■ **Description of the task**
Search the records for the word "both" and report each line that has it.

■ **Material for this exercise**
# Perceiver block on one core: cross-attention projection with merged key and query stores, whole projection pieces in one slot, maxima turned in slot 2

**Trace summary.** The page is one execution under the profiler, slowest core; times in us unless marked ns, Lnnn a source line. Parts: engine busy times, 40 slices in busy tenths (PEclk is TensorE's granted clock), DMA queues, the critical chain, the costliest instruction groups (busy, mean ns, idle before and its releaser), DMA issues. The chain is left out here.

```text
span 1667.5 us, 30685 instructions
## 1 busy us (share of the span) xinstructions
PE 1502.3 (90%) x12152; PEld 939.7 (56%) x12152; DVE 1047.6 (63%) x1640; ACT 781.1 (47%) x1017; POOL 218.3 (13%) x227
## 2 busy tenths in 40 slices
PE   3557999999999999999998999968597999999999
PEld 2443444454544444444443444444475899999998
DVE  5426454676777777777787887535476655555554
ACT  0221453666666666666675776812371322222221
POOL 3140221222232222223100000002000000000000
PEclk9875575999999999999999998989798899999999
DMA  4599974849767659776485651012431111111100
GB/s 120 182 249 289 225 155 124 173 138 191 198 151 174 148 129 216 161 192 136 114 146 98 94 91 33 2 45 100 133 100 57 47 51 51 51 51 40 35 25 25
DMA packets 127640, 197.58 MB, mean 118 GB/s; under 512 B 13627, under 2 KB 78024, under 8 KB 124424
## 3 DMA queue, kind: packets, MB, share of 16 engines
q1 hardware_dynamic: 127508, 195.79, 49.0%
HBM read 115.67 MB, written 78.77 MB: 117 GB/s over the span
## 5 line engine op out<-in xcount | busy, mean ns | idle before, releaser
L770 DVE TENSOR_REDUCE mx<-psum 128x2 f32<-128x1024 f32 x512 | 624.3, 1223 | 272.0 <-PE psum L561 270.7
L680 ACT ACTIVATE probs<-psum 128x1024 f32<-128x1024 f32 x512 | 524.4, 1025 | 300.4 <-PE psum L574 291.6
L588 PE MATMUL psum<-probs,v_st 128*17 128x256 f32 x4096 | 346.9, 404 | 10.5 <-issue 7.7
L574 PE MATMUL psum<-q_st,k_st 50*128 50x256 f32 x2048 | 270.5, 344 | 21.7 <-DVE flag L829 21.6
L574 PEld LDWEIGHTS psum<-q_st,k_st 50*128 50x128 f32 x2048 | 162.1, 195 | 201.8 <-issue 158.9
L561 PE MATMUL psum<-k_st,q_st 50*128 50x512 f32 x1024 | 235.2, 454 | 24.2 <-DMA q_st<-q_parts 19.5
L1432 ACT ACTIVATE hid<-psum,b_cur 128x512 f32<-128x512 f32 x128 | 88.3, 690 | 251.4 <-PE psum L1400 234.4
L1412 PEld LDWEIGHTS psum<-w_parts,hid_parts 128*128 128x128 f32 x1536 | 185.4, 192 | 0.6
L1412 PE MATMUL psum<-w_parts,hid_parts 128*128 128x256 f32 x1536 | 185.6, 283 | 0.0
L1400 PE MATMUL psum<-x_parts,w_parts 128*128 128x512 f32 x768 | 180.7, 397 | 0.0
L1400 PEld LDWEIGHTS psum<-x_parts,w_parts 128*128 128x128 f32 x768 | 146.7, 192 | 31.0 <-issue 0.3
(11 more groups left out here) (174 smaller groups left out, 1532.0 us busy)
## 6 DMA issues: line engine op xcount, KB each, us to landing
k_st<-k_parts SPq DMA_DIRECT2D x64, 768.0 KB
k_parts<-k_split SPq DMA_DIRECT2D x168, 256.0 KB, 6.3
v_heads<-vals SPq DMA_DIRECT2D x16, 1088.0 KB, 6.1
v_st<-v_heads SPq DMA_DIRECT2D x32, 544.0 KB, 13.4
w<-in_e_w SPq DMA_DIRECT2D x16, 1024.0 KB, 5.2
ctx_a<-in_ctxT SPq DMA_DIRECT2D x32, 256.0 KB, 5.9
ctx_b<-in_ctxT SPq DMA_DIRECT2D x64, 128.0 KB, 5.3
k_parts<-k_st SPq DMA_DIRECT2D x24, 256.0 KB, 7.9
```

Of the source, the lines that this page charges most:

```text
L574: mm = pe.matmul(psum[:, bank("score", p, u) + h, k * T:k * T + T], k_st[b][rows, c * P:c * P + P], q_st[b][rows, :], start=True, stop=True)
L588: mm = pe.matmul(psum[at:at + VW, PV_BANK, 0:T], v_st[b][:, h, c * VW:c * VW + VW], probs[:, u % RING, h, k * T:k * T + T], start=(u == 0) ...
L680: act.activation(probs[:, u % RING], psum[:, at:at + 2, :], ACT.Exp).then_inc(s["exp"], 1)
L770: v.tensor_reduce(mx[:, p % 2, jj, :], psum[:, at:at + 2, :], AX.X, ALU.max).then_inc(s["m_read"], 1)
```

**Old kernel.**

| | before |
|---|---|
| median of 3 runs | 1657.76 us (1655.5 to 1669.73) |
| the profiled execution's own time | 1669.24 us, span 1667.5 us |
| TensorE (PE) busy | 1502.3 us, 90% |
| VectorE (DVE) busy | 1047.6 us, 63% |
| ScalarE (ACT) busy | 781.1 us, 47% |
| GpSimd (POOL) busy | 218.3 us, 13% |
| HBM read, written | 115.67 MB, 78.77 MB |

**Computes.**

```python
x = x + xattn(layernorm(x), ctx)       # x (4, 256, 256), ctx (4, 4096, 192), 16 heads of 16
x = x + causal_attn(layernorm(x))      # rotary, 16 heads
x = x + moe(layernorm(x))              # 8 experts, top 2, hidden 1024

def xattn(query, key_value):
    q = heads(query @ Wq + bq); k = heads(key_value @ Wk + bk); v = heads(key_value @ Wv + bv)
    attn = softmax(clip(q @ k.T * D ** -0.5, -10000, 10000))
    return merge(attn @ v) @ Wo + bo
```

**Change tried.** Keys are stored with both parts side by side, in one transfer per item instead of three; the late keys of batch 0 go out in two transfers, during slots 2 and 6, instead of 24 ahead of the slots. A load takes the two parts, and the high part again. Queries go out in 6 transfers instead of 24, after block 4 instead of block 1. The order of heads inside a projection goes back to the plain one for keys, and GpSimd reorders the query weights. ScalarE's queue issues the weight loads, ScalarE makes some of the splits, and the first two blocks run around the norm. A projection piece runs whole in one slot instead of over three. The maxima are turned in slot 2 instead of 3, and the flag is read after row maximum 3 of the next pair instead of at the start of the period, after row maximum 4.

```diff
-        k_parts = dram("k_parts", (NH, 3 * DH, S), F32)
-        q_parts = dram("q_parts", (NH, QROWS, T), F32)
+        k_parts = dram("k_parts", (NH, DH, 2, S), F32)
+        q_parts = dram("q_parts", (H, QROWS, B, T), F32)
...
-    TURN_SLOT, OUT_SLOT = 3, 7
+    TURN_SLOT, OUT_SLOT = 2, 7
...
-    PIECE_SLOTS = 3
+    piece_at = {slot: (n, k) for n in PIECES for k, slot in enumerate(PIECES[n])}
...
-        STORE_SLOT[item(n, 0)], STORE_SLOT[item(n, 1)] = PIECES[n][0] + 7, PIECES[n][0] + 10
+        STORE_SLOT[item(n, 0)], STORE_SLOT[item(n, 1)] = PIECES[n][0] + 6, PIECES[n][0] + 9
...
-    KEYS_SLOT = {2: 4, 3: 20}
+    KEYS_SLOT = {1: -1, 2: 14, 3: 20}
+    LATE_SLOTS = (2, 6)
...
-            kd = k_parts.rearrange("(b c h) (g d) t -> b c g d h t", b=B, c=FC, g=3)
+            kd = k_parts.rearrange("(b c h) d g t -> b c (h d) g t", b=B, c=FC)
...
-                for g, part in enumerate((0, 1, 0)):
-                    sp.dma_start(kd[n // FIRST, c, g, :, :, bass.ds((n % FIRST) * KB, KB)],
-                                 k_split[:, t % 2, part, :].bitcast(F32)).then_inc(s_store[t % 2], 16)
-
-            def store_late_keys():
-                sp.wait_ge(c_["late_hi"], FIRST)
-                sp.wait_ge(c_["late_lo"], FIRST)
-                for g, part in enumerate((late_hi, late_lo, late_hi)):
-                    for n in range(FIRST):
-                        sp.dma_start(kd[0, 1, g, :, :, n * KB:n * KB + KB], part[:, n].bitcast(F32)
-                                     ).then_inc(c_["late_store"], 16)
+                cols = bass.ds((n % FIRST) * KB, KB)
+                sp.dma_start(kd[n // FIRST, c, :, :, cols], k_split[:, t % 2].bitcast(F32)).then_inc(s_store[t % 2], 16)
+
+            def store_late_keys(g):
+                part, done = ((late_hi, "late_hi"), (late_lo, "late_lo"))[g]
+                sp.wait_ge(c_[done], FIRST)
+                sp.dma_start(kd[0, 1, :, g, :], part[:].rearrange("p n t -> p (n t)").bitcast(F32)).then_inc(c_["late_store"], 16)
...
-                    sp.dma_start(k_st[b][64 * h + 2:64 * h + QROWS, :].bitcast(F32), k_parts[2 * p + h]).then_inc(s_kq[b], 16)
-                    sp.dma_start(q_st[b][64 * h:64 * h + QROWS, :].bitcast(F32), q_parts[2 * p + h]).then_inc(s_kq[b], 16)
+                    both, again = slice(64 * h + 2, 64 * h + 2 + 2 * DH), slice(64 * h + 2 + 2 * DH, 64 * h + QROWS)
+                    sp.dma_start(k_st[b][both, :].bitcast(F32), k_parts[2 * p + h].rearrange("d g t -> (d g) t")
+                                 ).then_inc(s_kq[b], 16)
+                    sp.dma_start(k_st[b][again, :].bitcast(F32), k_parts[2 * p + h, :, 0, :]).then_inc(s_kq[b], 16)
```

■ **Finished task**
**Change tried.** Keys are stored with both parts side by side, in one transfer per item instead of three; the late keys of batch 0 go out in two transfers, during slots 2 and 6, instead of 24 ahead of the slots. A load takes the two parts, and the high part again. Queries go out in 6 transfers instead of 24, after block 4 instead of block 1. The order of heads inside a projection goes back to the plain one for keys, and GpSimd reorders the query weights. ScalarE's queue issues the weight loads, ScalarE makes some of the splits, and the first two blocks run around the norm. A projection piece runs whole in one slot instead of over three. The maxima are turned in slot 2 instead of 3, and the flag is read after row maximum 3 of the next pair instead of at the start of the period, after row maximum 4.
+                    both, again = slice(64 * h + 2, 64 * h + 2 + 2 * DH), slice(64 * h + 2 + 2 * DH, 64 * h + QROWS)
+                    sp.dma_start(k_st[b][both, :].bitcast(F32), k_parts[2 * p + h].rearrange("d g t -> (d g) t")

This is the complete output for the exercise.